Mark Lanier and other plaintiffs lawyers are giving a series of interviews where they complain that the Ernst v. Merck decision (discussed yesterday) is “judicial activism that reinterprets the evidence.” (E.g., in Texas Lawyer.) This is nonsense. Ernst follows well-stated precedent. Indeed, I predicted precisely this result and precisely the case the appellate court would use to strike down the decision the week of the jury’s verdict.
Here’s what the appellate court said yesterday:
An expert’s bare opinion will not suffice to support a jury’s verdict. Merrell Dow Pharm. v. Havner, 953 S.W.2d 706, 711 (Tex. 1997). … Causation opinions based on possibility, speculation, and surmise are no evidence. Havner, 953 S.W.2d at 711-12. Expert opinions must be supported by facts in evidence, not conjecture. Marathon Corp. v. Pitzner, 106 S.W.3d 724, 729 (Tex. 2003).
… Crediting all favorable evidence that reasonable jurors could believe and disregarding all contrary evidence except that which they could not ignore, we find no evidence that Ernst suffered a thrombotic cardiovascular event, i.e., a myocardial infarction triggered by a blood clot.
Here’s what I wrote for Point of Law in 2005:
Texas effectively adopted a Daubert-like standard in Merrell Dow v. Havner. Havner presented the same fact-pattern as Ernst: an expert testifying based purely on speculation and conjecture that a drug was responsible for causation. The Texas Supreme Court noted “Reasonable probability cannot be created by the mere utterance of magic words by someone designated as an expert.” A reasonable appellate court is going to strike the expert testimony, and reverse the case for retrial, and might even grant judgment for the defendants. … It might have to get to the Texas Supreme Court before a reversal happens, but I think it will.

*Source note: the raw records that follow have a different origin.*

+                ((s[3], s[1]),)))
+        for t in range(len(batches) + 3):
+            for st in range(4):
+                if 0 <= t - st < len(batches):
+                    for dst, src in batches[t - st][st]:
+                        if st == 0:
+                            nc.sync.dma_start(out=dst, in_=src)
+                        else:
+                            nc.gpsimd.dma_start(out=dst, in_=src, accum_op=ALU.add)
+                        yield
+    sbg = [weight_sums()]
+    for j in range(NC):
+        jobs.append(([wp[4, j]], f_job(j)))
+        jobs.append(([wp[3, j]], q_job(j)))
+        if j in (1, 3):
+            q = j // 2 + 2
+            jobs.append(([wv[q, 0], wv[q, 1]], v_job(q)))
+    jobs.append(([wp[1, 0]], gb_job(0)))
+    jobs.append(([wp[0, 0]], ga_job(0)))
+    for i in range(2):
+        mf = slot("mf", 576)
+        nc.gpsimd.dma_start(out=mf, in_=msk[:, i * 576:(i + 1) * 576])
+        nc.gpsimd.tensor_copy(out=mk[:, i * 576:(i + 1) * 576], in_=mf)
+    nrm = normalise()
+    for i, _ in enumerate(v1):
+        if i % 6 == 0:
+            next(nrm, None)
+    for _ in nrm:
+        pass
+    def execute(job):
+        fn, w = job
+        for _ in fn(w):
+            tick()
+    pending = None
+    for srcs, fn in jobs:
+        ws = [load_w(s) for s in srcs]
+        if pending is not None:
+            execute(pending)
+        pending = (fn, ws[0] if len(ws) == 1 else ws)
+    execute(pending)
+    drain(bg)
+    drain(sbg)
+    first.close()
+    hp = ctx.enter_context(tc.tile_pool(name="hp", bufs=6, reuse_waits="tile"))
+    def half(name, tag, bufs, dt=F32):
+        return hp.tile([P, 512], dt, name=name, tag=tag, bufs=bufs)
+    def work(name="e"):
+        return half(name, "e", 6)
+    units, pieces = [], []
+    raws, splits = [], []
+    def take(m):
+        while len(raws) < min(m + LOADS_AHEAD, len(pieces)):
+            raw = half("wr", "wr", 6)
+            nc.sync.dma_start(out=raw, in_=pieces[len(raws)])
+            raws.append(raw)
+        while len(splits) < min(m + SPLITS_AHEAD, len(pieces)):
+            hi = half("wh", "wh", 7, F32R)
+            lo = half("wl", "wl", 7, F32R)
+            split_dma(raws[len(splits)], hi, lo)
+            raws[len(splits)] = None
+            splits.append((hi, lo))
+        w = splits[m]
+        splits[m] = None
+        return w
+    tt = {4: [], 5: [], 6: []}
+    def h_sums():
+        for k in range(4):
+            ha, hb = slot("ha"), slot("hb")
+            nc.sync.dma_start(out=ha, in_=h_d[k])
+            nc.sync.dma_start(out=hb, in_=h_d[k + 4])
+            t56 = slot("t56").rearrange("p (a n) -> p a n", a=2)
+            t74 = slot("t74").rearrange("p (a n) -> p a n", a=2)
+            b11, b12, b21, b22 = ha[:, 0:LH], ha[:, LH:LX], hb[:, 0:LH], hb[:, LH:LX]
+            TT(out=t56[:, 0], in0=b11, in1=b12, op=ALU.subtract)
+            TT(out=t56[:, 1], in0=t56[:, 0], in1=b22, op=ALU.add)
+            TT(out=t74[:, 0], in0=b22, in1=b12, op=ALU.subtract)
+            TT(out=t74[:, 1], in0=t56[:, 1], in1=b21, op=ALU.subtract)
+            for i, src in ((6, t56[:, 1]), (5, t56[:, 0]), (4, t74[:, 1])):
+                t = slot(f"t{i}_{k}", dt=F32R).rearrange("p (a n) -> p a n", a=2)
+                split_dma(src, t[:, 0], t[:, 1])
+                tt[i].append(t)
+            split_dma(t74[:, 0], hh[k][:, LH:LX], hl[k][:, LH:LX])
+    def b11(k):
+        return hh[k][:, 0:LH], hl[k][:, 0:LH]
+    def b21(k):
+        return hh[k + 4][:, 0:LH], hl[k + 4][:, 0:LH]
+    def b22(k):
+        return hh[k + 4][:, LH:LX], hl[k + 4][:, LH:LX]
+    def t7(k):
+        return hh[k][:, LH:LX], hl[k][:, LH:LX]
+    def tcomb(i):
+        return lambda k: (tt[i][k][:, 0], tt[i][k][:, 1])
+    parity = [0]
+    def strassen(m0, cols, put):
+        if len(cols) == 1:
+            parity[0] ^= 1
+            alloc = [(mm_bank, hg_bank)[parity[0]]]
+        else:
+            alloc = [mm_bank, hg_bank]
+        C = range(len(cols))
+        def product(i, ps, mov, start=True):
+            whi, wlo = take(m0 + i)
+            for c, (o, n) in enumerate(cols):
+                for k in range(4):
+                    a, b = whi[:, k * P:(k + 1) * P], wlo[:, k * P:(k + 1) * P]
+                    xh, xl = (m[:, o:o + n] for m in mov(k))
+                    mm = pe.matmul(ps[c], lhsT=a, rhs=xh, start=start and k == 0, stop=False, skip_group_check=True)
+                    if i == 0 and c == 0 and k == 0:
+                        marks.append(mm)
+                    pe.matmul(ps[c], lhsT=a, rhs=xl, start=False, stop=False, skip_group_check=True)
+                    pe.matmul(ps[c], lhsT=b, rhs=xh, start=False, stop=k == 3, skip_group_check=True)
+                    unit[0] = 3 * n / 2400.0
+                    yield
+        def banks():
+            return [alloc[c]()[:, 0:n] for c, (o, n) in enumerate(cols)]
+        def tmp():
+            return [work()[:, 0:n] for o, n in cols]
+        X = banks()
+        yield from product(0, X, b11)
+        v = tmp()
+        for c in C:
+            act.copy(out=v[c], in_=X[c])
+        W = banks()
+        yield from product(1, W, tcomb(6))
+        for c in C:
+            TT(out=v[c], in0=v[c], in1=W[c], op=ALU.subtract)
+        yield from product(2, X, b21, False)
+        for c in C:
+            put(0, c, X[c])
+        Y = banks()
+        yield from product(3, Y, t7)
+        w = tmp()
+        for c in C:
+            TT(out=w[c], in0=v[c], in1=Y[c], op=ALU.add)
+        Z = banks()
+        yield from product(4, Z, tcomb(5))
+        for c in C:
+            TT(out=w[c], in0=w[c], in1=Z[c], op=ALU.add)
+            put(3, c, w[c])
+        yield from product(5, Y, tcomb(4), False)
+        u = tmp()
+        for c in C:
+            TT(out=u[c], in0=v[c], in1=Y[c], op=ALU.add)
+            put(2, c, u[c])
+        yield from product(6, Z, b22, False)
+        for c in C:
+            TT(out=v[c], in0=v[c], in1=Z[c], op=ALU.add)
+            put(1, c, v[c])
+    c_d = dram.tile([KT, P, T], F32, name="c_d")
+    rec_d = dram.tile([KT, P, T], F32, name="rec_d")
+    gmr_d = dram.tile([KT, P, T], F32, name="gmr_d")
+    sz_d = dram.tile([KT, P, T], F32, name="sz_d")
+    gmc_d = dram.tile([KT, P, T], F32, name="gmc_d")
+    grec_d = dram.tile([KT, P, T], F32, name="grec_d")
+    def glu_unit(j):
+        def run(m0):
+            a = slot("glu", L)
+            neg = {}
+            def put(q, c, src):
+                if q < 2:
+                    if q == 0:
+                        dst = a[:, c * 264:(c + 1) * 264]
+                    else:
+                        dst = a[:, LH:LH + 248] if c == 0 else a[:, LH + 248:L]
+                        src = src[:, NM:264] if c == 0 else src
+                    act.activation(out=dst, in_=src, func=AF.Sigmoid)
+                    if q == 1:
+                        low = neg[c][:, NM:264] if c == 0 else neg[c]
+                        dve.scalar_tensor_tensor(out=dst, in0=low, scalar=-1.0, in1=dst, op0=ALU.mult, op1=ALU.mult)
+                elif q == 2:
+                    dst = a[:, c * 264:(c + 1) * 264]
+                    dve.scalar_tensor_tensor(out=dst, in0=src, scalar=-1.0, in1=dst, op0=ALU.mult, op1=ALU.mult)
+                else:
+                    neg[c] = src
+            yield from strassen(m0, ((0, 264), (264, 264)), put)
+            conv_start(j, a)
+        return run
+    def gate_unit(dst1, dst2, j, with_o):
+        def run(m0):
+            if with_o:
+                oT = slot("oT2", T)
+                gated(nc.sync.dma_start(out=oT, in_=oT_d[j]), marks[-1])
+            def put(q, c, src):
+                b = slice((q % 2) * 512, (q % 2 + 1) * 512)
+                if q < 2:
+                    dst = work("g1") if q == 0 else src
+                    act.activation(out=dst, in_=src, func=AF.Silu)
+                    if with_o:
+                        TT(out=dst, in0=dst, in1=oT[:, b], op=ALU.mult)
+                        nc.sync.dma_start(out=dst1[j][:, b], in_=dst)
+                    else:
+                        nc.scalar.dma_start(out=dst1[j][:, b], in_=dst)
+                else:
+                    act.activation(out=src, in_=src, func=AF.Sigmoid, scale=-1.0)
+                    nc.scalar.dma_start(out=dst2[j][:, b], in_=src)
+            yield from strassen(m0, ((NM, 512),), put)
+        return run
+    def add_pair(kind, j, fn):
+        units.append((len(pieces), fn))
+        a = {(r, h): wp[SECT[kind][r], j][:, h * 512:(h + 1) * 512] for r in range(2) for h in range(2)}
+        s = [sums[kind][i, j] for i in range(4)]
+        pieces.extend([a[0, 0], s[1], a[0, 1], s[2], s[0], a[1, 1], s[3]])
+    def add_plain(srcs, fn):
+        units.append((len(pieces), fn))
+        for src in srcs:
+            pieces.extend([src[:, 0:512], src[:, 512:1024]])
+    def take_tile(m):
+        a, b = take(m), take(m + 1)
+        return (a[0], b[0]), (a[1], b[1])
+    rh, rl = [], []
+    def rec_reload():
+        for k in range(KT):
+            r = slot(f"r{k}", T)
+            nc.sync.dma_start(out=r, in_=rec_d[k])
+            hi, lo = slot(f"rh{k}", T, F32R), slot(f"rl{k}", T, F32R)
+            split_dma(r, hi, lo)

I said it again in an AEI event in September 2005, in a working paper in December 2005, and repeated this thought in January on C-SPAN:
Now if we are holding this discussion in the Greek agora, Cephalus raises his hand and says, “But, Socrates, isn’t there a Daubert opinion out there that says experts are not allowed to have this sort of testimony out there?” And I would say, “You know something? You are absolutely correct. They are not.” And the Fifth Circuit said that; the Supreme Court said that; the Texas Supreme Court has said that. And where the plaintiffs have won in the federal court and in the Texas courts, those cases are going to be reversed. I cannot promise you that with 100 percent certainty, but I’m very confident that you are going to see reversals there.
The real judicial outrage was the trial court’s failure to throw out the case in the absence of qualified expert evidence. Mark Lanier’s statements alleging that the decision is a result of campaign contributions are arguably a violation of Texas Disciplinary Rule of Professional Conduct 8.02.
Lanier had to have an inkling this result was coming given (1) that he settled the Vioxx litigation for pennies on the dollar; (2) that he stalled for several months before asking for a final judgment, though such a maneuver would have cost his client hundreds of thousands of dollars if she were ultimately successful; and (3) the fact that Garza v. Merck was tossed on the same grounds just a few weeks ago.
Vioxx plaintiffs’ expert evidence simply doesn’t meet Texas or federal standards of law. Indeed, that’s why so many cases were brought in New Jersey state court, where expert evidence standards permit for-hire experts to give ipse dixit reports to the jury, regardless of scientific basis; the risk that punitive damages under New Jersey state law would be preempted by Buckman (as has now happened) was outweighed by the need to get in junk science evidence to have a chance of winning a case.
2 Comments
I think Ernst is a pretty reasonable decision – if the claim is that Vioxx causes blod clots, you’d better darn well be able to show that you have a blood clot.
While it doesn’t speak well to Mr. Lanier’s credibility, I don’t think this suit demonstrates much about the validity or invalidity of the scientific case against Vioxx, given that the court held that Ernst couldn’t prove he even suffer the injury that Vioxx was alleged to cause.
Certainly this suit by itself isn’t conclusive “about the validity or invalidity of the scientific case against Vioxx,” but the fact remains that plaintiffs have had to resort to conclusory ipse dixit evidence of causation in every Vioxx trial to date.